あの地下鉄駅で別れて階段を上りかけたのにホームに取って返した。そして笑顔を浮かべるツクツクに言ったのだ。
「ごめん、ツクツク。さっきのちょっと味見したい」
そうして金色のラベルのドリンク剤を分け合って飲んだのだ。有田はとても嬉しそうだった。
「瓶は僕が捨てとくよ」
手を出して空き瓶を受け取った。手と手が触れて有田が恥ずかしそうな笑顔で線路の奥を覗き込んだのを覚えている。地下鉄が来るのを待ちわびているかのように。

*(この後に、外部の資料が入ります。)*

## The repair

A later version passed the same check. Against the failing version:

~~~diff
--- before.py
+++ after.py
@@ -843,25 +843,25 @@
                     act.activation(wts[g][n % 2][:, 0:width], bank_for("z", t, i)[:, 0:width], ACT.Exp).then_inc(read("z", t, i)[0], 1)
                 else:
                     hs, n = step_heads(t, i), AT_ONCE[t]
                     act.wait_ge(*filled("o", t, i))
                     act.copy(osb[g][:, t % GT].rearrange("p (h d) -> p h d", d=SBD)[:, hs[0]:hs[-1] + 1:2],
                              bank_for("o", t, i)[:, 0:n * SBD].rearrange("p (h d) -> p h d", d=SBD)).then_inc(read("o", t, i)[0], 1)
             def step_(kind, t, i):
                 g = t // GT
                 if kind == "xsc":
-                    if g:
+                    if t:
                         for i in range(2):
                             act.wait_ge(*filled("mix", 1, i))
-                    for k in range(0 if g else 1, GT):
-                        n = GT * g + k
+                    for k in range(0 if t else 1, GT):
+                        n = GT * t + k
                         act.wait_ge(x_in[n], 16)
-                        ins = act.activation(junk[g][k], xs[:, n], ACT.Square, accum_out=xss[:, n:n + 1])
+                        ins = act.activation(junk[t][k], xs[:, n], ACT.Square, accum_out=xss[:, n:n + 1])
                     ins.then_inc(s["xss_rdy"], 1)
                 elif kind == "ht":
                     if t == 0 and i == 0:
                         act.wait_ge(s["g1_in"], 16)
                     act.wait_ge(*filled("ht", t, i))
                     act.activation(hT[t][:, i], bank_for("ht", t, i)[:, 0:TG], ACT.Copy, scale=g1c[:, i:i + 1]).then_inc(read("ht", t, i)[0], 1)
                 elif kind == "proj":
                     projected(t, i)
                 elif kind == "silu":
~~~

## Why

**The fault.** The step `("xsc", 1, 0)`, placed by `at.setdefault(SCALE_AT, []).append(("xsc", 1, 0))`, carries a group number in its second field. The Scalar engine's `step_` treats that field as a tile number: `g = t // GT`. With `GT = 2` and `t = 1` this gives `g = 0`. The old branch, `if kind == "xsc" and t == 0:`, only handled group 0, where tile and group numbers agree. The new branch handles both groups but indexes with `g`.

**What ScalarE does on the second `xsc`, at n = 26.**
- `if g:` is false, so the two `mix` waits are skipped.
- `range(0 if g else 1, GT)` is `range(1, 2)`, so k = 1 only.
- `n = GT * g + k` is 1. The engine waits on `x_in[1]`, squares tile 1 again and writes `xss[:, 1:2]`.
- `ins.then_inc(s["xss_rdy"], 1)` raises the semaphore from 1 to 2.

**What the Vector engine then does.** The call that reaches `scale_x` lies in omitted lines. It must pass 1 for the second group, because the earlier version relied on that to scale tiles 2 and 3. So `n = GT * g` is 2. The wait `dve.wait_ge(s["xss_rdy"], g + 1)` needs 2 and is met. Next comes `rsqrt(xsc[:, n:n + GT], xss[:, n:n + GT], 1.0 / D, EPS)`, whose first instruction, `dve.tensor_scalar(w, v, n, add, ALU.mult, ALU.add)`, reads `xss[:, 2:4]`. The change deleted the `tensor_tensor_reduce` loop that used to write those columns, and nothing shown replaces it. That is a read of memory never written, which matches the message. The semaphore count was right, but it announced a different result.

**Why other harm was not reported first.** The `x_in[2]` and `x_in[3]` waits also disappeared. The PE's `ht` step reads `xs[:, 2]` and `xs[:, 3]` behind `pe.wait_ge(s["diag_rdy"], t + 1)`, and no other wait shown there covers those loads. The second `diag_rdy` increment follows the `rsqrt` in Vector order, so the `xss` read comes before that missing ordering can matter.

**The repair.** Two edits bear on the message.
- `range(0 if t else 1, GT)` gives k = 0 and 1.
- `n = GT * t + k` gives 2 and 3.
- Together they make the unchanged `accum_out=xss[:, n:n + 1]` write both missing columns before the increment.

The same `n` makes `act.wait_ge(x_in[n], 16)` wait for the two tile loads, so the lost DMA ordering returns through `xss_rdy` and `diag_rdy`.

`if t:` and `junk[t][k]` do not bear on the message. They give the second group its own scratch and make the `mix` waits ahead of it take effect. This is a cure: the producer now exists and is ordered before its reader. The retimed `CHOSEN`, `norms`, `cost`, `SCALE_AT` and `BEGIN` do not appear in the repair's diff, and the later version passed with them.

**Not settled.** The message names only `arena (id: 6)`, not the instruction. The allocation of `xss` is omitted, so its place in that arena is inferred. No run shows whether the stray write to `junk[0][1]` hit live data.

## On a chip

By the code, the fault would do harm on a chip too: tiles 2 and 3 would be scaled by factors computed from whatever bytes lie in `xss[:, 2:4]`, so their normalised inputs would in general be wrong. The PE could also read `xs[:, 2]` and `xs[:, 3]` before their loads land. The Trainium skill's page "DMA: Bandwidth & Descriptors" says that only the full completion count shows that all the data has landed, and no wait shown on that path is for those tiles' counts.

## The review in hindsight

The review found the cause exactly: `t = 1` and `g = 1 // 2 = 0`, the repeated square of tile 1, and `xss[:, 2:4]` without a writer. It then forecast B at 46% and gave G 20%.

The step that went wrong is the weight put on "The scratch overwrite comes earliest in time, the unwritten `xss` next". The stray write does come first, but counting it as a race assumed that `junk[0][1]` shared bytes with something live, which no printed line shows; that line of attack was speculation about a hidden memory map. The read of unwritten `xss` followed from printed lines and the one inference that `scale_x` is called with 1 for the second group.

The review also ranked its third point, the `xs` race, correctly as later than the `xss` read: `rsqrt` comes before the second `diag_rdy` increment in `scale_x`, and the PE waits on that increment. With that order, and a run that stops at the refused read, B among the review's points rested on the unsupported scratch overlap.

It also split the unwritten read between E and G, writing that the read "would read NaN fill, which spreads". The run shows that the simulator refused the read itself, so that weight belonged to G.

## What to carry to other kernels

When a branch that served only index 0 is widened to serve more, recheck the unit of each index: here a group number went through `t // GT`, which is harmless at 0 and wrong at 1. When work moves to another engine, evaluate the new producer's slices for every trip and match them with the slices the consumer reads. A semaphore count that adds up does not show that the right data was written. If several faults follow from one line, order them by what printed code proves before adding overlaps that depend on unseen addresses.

龍平は(礼司は)瓶を斜め掛けバッグの中に入れながらあの台詞を放ったのだ。
「君、ゲイでしょう?」
にっこり笑って有田の目をまっすぐに見つめたのだ。
笑顔の残った口許のまま有田津久志は固まっていた。
「同性愛者なんだ? キモイな。もう僕に近づかないで欲しいな」
言ったのは中園龍平だ。だがその言葉が発されたのは松橋礼司の口なのだ。
そうして龍平は(礼司は)身を翻して地下鉄の階段を駆け上った。背後から迫って来るのは、けたたましい警笛と急ブレーキの音である。断末魔の悲鳴など聞こえなかった。
礼司は(龍平は)明るい街に飛び出して、何ならスキップでもしそうな足取りで帰って行ったのだ。
「キイ、イイイィーーーッ!! キイイィーーッ!!」
ガラスを爪で引っ掻くような音が聞こえる。礼司の喉から発せられている。房事の最中に音丸に首を絞められた龍平が発した喜悦の悲鳴にも似ていた。